L’un des raids israéliens a touché pour la deuxième fois en moins de 24 heures l’immeuble qui abrite l’AFP à Gaza. Aucun journaliste ne s’y trouvait mais un enfant est mort dans l’attaque. Une bombe a en outre explosé dans un bus à Tel-Aviv faisant 17 blessés, le premier attentat en Israël depuis mars 2011.

Lire : Un bus visé par un attentat à Tel-Aviv

LES ÉTATS-UNIS SALUENT LA MÉDIATION ÉGYPTIENNE

Mercredi soir, la secrétaire d’Etat américaine a salué le rôle joué par l’Egypte dans les pourparlers. « C’est un moment critique pour la région, et le nouveau gouvernement égyptien assume la responsabilité et la primauté qui ont fait, pendant longtemps, de ce pays la pierre angulaire de la stabilité et de la paix dans la région », a-t-elle déclaré.

Elu en juin, le président égyptien, Mohamed Morsi, est membre des Frères musulmans, un mouvement dont est issu le Hamas au pouvoir à Gaza. Mais M. Morsi est aussi à la tête d’un pays lié depuis 1979 par un traité de paix avec Israël, et qui a une longue expérience de médiation avec l’Etat hébreu voisin.

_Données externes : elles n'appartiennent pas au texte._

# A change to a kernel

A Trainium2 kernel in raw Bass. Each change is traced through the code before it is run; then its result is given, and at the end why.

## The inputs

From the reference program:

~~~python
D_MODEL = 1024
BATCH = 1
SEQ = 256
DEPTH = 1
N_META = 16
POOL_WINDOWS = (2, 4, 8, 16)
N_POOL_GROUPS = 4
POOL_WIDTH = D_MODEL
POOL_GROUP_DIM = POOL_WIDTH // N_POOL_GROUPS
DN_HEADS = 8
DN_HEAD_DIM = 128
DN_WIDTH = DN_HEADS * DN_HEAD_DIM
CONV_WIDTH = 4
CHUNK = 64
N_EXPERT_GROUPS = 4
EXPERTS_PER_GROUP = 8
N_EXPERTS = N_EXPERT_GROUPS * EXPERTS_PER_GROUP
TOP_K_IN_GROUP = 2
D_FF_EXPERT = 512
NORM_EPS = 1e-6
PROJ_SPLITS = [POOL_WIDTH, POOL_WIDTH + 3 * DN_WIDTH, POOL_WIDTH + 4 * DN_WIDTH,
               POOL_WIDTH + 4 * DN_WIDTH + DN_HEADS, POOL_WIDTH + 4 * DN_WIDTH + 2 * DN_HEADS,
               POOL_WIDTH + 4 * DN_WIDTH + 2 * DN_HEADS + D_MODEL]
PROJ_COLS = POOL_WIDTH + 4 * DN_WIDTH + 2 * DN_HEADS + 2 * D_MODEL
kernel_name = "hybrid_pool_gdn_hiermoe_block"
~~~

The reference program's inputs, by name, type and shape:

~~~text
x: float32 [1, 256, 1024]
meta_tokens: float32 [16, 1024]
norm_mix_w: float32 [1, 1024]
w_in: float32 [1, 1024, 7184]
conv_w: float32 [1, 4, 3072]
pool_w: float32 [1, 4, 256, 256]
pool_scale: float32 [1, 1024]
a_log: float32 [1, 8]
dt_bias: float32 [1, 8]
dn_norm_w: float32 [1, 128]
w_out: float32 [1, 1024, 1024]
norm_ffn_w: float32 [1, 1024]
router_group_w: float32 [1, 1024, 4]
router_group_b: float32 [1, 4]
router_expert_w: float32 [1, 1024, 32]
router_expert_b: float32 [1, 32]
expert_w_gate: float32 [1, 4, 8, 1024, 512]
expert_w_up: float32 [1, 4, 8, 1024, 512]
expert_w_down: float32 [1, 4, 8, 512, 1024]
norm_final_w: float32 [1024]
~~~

Pressé par les Occidentaux d’aider à obtenir une trêve, le président égyptien menait depuis plusieurs jours une médiation pour faire cesser les hostilités. Le Caire a d’ailleurs été la plaque tournante des efforts diplomatiques, avec la visite de Mme Clinton, du secrétaire général de l’ONU, Ban Ki-moon, des responsables turc et allemand et du Qatar.

LA COMMUNAUTÉ INTERNATIONALE POUR UN CESSEZ-LE-FEU « DURABLE »

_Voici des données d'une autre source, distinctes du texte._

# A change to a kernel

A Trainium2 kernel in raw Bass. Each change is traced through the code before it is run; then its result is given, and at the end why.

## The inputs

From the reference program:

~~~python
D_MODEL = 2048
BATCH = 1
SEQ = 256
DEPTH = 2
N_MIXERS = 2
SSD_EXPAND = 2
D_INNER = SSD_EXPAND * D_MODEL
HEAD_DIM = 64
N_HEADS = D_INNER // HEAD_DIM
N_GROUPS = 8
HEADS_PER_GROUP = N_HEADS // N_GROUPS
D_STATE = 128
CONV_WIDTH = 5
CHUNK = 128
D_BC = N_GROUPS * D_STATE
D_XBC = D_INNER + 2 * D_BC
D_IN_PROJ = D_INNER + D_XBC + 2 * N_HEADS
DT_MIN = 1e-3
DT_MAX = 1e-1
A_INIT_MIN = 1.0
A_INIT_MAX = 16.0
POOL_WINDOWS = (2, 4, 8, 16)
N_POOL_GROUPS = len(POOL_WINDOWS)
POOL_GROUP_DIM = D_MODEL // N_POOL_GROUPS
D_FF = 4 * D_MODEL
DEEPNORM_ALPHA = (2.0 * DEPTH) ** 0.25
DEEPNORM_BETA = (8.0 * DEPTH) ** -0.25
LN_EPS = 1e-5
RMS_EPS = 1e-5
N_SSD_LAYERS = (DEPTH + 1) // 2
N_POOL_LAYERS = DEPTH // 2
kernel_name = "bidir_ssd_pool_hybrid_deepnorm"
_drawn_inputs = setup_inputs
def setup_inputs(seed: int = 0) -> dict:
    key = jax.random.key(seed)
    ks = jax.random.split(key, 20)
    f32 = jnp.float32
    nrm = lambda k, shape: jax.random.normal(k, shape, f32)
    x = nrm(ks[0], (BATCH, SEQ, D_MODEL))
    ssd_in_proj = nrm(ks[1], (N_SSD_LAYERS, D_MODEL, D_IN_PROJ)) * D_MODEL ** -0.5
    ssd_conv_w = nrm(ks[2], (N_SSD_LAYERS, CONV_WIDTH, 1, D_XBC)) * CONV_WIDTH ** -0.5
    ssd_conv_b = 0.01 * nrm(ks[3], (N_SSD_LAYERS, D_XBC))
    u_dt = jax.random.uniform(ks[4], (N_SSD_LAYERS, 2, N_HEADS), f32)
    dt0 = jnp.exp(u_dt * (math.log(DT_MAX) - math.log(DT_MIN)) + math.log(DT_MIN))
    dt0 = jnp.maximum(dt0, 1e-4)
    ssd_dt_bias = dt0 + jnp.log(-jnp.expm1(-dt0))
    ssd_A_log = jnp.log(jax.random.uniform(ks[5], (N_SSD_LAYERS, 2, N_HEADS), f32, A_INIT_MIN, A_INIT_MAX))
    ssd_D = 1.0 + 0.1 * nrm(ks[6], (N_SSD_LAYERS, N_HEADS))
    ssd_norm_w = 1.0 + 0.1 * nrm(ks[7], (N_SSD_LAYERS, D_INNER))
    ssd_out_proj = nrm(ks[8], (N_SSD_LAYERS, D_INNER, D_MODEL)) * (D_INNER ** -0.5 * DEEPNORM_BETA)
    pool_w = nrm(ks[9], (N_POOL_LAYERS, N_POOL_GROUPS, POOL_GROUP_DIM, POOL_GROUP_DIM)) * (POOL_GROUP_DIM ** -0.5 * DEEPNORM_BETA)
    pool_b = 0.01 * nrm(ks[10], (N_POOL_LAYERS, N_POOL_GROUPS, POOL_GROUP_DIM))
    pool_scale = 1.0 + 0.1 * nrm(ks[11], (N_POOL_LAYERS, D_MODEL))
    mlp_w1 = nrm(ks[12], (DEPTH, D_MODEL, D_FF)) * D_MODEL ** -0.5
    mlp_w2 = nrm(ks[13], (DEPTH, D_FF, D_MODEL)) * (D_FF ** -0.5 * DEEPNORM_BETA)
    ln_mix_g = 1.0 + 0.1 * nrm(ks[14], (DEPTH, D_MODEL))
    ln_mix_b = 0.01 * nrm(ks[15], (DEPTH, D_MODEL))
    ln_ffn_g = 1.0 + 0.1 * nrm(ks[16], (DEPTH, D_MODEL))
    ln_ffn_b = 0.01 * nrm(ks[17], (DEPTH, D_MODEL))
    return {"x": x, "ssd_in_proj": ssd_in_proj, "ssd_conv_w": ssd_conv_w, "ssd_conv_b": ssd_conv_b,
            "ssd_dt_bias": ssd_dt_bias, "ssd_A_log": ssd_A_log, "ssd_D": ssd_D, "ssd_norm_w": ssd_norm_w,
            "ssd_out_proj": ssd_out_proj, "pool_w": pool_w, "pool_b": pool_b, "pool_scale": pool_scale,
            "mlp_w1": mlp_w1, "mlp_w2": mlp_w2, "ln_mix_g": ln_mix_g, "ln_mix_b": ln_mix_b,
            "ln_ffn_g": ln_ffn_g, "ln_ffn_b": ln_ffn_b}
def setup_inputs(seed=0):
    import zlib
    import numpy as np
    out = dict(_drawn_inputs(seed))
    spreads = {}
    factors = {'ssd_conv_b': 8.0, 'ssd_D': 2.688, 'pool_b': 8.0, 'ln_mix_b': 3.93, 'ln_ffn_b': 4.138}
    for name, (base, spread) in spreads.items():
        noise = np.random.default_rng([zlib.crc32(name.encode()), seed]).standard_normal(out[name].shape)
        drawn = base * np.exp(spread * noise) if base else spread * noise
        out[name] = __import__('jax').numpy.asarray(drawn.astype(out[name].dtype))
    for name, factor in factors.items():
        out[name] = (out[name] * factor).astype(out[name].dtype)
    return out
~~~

L’accord a été salué par la communauté internationale. « Nous sommes encouragés et soulagés par le fait qu’ils sont arrivés à un accord de cessez-le-feu », a déclaré Ban Ki-moon. « Plusieurs détails doivent encore être réglés pour un cessez-le-feu durable. J’espère qu’ils finaliseront ces détails aussi tôt que possible », a-t-il cependant ajouté.

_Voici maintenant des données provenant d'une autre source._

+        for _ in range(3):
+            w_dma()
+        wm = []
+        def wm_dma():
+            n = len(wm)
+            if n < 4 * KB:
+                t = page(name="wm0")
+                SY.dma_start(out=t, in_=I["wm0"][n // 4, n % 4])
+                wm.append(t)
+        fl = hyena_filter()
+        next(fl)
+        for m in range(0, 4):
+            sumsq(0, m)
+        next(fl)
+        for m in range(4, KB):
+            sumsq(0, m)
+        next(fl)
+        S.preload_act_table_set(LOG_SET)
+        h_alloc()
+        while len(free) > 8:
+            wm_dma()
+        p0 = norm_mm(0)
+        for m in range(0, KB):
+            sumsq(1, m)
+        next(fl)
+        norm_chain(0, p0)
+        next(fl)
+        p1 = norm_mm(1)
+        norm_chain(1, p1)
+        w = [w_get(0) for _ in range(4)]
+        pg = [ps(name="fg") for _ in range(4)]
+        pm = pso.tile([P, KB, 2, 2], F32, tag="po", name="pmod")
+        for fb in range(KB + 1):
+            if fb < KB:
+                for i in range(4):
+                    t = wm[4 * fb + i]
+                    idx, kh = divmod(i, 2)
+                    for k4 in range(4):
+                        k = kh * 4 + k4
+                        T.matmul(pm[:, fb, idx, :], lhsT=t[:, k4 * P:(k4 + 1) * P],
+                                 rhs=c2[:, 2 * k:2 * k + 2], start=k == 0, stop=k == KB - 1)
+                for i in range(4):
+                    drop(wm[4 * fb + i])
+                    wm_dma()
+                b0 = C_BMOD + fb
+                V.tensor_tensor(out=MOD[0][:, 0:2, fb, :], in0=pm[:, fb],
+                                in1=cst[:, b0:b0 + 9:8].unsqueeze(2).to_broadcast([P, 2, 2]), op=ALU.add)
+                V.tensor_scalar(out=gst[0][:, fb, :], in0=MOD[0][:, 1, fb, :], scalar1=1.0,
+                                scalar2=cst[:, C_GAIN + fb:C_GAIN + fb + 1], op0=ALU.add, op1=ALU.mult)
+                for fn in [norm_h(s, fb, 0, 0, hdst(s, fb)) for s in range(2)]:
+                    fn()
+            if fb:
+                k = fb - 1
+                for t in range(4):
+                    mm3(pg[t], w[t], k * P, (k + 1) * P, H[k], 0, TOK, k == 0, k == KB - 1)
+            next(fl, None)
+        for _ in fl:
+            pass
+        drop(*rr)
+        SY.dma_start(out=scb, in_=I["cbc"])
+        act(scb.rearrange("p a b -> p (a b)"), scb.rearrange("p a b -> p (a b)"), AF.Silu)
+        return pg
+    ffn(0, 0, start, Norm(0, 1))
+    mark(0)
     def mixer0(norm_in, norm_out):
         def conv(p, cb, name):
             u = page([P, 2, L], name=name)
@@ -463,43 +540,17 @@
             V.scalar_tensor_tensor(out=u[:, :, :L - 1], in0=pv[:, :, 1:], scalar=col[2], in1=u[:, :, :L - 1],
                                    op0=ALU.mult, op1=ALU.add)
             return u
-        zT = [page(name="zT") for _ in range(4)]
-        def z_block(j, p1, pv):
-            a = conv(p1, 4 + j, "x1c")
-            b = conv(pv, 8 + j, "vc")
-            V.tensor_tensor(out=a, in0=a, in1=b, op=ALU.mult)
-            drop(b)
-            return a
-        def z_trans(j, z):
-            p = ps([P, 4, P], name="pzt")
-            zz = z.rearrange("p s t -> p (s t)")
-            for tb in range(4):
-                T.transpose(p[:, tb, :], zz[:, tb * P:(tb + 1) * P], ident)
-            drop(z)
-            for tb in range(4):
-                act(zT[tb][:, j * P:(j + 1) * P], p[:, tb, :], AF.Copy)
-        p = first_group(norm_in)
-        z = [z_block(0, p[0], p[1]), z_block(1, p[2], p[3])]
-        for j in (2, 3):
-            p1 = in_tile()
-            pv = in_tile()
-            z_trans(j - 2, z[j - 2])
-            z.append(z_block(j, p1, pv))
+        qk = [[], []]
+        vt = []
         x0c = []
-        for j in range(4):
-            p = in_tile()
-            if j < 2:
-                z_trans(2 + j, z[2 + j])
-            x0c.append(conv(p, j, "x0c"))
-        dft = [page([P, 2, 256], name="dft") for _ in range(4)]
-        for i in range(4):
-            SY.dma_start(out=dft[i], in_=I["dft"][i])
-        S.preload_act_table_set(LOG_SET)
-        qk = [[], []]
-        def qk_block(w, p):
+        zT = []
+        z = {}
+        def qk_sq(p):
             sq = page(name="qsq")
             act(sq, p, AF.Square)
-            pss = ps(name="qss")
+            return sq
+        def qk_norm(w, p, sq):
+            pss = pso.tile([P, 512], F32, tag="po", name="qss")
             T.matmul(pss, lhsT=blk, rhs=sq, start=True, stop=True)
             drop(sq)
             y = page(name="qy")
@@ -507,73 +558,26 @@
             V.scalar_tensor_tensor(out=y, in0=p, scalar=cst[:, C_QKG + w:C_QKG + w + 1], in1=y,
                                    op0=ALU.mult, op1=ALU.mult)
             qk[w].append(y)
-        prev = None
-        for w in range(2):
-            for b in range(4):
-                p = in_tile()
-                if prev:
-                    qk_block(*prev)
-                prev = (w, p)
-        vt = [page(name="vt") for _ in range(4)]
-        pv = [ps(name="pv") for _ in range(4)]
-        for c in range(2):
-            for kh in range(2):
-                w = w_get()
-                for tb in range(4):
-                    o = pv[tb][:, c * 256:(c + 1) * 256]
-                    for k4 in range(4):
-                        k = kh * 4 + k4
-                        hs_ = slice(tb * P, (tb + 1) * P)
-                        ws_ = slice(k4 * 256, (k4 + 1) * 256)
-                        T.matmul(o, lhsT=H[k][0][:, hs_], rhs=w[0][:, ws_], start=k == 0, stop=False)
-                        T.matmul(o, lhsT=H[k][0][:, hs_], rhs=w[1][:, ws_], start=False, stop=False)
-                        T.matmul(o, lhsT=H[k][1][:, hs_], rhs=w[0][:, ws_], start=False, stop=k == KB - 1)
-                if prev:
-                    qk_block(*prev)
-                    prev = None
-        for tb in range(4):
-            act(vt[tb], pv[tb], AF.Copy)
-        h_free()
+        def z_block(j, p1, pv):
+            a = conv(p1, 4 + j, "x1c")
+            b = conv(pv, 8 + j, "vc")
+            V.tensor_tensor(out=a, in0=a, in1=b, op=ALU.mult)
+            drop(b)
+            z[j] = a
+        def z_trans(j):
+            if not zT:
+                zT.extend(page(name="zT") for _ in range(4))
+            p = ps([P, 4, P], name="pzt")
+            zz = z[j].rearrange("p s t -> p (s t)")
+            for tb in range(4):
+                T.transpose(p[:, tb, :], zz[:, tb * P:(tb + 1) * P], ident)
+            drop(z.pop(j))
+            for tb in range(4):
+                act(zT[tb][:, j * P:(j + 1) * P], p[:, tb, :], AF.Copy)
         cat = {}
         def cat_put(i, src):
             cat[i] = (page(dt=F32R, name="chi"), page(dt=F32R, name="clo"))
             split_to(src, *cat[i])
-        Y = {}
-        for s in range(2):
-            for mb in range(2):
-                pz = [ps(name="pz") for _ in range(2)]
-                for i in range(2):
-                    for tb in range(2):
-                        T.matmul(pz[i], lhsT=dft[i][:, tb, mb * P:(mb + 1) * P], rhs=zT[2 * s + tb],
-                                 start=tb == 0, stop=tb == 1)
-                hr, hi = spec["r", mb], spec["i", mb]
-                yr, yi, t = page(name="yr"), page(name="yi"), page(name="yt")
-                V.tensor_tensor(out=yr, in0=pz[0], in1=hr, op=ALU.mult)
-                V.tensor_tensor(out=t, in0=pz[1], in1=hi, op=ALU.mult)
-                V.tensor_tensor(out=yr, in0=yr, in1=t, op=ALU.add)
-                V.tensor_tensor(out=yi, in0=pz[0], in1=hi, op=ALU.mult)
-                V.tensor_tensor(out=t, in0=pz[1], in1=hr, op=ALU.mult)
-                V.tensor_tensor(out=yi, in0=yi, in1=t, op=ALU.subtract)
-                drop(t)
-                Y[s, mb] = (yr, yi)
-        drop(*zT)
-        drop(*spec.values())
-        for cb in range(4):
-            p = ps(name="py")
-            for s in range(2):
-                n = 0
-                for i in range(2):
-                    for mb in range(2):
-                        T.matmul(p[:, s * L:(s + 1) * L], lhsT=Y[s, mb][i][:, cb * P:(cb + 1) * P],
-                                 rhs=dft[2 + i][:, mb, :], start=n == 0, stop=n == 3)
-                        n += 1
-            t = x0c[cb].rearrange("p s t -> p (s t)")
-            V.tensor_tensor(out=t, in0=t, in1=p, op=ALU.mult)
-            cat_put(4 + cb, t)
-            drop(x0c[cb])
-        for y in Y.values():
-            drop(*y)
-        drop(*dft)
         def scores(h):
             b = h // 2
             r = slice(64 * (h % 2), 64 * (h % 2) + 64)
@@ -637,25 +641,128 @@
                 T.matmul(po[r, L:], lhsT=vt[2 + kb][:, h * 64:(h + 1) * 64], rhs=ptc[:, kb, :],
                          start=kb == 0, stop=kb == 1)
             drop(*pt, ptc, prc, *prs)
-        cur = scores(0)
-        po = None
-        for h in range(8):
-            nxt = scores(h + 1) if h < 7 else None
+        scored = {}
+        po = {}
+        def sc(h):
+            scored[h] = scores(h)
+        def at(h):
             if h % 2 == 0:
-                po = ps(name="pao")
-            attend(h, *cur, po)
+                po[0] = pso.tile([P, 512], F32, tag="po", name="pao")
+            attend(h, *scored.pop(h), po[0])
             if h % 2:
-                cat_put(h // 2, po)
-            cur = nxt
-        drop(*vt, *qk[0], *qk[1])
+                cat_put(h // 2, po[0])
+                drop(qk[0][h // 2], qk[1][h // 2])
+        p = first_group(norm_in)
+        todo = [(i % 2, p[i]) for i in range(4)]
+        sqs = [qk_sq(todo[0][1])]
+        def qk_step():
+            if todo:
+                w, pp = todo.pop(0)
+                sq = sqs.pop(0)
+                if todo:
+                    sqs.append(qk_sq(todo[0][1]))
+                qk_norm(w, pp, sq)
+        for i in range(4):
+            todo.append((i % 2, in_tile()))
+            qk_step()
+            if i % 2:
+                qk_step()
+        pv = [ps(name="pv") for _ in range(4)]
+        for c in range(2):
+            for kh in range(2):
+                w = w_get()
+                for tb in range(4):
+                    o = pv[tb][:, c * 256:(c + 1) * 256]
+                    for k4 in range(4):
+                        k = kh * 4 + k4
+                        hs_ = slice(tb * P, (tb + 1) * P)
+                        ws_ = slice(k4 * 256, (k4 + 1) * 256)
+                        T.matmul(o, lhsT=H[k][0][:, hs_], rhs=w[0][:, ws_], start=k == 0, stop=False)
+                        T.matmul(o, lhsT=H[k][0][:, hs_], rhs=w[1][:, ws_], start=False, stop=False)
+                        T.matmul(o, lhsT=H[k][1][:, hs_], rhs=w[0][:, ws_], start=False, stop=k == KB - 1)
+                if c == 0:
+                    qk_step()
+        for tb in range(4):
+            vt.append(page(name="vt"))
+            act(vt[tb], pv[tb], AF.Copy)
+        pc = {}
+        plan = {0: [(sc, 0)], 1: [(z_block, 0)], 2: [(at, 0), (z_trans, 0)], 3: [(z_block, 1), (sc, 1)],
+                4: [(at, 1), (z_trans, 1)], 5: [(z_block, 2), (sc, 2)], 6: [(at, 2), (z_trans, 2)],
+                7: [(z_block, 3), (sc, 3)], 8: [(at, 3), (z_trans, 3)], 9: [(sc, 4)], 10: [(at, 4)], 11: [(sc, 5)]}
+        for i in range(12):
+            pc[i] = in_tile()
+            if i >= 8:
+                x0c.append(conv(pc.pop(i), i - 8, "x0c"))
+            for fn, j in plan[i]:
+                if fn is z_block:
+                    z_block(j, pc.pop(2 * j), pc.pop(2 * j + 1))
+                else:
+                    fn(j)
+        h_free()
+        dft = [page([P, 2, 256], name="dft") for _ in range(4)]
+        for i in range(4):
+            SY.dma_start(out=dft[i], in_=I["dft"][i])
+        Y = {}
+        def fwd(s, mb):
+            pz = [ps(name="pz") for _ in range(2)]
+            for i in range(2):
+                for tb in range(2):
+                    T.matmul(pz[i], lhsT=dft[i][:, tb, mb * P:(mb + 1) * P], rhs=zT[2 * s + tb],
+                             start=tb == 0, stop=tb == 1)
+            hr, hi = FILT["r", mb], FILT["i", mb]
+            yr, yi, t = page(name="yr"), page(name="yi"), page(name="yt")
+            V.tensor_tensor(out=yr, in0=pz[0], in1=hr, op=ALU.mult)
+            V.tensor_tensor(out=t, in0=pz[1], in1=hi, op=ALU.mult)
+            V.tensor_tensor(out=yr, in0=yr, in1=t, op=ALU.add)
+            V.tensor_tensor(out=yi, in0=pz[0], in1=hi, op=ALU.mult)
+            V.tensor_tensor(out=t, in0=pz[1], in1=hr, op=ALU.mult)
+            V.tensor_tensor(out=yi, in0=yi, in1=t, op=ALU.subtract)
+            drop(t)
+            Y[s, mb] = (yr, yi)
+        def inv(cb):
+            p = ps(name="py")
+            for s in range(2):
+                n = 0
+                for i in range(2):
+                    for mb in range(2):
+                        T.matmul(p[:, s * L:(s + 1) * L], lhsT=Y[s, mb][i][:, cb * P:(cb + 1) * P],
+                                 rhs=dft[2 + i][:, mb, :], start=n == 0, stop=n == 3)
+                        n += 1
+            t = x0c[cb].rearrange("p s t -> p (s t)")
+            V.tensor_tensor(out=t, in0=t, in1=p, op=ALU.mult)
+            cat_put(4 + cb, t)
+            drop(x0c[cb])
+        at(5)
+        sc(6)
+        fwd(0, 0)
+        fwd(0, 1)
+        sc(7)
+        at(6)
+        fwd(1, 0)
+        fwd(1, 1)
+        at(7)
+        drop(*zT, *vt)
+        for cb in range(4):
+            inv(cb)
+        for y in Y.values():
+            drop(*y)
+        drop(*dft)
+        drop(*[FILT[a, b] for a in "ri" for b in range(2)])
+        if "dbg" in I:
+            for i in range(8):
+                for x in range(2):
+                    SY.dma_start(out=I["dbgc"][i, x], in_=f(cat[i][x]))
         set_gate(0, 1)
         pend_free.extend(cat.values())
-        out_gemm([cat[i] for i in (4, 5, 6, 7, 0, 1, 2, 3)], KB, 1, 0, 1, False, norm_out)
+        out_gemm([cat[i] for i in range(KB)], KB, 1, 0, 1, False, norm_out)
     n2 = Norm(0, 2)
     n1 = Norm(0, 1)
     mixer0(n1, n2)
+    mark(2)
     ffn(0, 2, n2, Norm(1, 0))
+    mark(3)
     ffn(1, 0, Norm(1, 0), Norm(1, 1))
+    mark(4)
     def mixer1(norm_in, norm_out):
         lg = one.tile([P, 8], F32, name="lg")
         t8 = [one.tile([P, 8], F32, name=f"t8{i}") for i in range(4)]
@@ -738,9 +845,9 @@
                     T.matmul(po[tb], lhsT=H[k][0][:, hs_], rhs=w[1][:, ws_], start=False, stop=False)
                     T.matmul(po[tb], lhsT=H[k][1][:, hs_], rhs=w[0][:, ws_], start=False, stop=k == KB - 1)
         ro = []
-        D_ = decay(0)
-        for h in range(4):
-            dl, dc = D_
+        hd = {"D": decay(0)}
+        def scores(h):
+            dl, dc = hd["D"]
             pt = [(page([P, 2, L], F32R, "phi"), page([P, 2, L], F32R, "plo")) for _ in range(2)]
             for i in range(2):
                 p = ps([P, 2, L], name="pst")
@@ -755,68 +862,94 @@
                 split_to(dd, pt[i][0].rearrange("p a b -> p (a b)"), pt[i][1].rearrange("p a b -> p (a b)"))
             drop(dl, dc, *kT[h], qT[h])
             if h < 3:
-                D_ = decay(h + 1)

Dans un communiqué commun, le président de la Commission européenne, José Manuel Barroso, et le président du Conseil européen, Herman Van Rompuy, ont également « salué chaleureusement le cessez-le-feu », ajoutant qu’il « est maintenant crucial de s’assurer de son respect et que la violence ne reprenne pas ». Les événements des derniers jours « soulignent la nécessité urgente de progresser vers une solution à deux Etats permettant [aux Israéliens et aux Palestiniens] de vivre côte-à-côte dans la paix et la sécurité », font valoir les deux dirigeants européens.

Le président français, François Hollande, a salué la trêve et félicité « les autorités égyptiennes pour leur rôle actif afin d’y parvenir ». « La France appelle chacun à faire preuve de responsabilité pour que le cessez-le-feu soit durable et permette de protéger efficacement des populations durement éprouvées par les violences », conclut la présidence française.